合わせ鏡の呪縛~転生して双子というカテゴリーから脱出したので、今度こそ幸せを目指します~

魔物料理(八)


「そうね、せっかくだから一口食べましょう」


 アンジーさんとルカはコクコクと頷いた後、フォークでコカトリスの肉を刺す。

 二人ともこれが魔物の肉だということをすっかり忘れているようで、そのままアヒージョを口に入れた。


「何これ。これはなんの肉だった? 口に入れるとこの油? タレ? の匂いが口中に広がって、ピリリと後を引くこの味ー。やだ、お酒欲しい」

「お嬢様、すごいです。
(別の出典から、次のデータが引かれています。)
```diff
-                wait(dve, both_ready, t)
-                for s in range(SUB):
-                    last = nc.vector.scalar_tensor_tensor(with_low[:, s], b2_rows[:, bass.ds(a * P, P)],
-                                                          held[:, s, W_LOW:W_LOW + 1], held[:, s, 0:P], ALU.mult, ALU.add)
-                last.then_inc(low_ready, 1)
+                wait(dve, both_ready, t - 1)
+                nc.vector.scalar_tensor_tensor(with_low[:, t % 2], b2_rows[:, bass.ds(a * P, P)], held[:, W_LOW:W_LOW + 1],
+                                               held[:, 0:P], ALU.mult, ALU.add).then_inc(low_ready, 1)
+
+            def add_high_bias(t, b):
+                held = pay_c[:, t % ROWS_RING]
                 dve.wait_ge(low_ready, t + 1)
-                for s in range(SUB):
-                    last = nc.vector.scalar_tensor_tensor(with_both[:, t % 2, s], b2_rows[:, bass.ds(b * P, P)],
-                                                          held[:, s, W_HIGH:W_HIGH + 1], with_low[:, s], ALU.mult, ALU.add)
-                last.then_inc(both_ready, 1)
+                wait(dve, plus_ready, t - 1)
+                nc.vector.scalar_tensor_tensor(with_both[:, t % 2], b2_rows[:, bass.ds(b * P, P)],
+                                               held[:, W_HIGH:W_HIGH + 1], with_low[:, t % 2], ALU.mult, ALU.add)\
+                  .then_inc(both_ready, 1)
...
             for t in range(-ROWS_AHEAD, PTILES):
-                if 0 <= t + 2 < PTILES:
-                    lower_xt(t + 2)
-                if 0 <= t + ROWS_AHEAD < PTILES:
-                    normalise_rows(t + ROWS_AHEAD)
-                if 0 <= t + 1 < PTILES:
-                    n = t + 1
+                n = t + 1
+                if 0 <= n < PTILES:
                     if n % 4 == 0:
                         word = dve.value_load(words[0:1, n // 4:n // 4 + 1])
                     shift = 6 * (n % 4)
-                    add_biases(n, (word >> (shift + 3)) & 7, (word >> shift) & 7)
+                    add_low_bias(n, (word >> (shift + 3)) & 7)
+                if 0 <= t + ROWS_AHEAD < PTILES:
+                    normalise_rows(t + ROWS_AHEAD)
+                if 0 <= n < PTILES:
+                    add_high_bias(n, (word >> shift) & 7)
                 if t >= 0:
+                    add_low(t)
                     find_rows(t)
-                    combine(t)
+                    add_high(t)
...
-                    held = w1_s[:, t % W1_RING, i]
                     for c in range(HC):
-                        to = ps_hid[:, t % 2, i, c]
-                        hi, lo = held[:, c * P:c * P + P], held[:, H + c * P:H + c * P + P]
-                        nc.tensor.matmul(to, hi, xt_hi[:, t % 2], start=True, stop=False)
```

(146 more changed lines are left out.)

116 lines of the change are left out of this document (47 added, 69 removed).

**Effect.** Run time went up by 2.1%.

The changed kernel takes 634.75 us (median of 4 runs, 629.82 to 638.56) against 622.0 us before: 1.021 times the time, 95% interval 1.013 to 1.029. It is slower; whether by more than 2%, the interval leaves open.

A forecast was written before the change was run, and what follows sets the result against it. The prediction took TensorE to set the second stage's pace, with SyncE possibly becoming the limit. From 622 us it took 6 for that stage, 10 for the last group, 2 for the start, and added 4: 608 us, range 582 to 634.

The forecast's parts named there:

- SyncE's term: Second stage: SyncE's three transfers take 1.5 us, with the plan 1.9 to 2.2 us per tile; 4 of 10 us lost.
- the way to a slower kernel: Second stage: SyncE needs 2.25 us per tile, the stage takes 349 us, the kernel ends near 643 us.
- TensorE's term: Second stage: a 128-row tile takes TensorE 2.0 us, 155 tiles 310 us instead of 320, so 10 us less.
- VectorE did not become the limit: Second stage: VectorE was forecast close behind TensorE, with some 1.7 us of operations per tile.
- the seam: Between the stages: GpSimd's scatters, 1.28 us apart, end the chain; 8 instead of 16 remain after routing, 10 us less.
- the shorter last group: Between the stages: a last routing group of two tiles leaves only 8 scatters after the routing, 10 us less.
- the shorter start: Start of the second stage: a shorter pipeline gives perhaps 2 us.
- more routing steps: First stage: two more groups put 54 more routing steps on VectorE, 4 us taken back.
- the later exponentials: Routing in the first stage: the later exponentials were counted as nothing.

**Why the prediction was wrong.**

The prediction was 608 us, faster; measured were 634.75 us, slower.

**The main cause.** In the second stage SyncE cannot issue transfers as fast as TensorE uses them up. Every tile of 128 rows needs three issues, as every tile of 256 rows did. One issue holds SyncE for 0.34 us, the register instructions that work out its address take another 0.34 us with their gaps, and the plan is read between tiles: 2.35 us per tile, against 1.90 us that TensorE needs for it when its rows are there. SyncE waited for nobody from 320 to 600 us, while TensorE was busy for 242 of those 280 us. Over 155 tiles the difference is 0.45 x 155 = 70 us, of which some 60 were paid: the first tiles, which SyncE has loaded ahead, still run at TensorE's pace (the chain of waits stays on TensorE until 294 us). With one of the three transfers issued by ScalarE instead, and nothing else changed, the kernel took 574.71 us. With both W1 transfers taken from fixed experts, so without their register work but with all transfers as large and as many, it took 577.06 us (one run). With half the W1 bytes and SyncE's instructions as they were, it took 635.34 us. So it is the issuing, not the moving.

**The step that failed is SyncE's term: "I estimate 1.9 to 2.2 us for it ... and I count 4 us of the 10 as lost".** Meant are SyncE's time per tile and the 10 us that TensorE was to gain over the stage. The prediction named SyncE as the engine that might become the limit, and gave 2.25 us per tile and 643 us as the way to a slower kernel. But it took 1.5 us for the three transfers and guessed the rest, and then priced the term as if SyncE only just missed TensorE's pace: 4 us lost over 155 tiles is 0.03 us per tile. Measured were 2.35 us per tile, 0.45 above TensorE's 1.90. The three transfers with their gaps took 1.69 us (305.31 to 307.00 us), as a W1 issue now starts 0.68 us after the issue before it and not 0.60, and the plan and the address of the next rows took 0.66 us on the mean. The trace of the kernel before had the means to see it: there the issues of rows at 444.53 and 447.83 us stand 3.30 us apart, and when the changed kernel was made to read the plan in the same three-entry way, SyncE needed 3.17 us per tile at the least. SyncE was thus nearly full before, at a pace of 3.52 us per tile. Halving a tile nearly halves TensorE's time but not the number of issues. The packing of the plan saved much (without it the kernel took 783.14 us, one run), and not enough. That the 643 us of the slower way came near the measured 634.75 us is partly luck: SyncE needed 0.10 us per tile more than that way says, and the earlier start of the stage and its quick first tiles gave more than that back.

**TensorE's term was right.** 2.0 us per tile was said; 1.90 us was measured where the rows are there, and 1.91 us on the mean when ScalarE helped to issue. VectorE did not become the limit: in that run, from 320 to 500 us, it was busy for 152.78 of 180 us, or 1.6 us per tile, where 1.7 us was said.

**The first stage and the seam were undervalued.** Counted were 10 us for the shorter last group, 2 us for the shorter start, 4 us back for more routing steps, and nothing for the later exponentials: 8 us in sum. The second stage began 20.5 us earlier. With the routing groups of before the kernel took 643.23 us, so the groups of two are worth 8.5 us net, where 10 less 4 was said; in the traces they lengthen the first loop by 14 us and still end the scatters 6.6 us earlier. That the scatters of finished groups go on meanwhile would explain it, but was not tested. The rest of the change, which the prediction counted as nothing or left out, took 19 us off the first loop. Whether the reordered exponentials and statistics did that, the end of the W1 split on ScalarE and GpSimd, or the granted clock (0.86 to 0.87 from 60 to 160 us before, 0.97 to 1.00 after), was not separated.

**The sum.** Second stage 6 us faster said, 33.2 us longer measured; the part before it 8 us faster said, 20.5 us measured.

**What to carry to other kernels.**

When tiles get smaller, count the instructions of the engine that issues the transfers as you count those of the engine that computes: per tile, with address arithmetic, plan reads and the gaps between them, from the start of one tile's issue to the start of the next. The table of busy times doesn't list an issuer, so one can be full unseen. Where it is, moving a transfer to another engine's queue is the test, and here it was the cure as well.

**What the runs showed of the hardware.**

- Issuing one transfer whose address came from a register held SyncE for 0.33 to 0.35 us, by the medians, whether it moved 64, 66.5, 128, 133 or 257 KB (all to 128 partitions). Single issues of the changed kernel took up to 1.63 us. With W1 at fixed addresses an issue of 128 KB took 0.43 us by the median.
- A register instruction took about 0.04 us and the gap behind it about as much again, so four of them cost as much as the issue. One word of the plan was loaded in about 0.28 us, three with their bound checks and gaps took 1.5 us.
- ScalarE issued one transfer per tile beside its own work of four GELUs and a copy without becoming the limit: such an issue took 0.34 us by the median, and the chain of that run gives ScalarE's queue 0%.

こんな美味しいもの、ルカは初めて食べました。辛いのに、すごくおいしいです」

「この油にパンを付けても美味しいのよ」


 どうやらアヒージョは成功のようだ。

 次は煮込みとスープの用意をしてから、残りのコカトリスの肉を焼いてしまおう。


「ルカ、これをみんなの元に届けてきて」

「はい、お嬢様」


 とりあえず、深皿六個分あるからしばらくは大丈夫だろう。


「アンジーさんは残りのコカトリスに塩だけ振って焼いてもらっていいですか? 皮を先に焼いて、パリパリになるまで焼いてしまって下さい。私は煮込みの料理に取りかかります」

「分かったわ」


 寸胴鍋に水と人参や白菜のような葉物を切って入れ、火にかける。

 残っている肉は二種類だ。

 そのうち、やや臭みのあり硬そうな肉を手に取る。

 このまま調理しても美味しくないだろうから、とりあえず肉をみじん切りにする。

 切った肉にすりおろしたショウガとネギ卵の黄身を入れ、塩とコショウを加えて混ぜればつみれの完成。

 そのつみれと少量のお酒を入れれば、つみれ汁の出来上がりだ。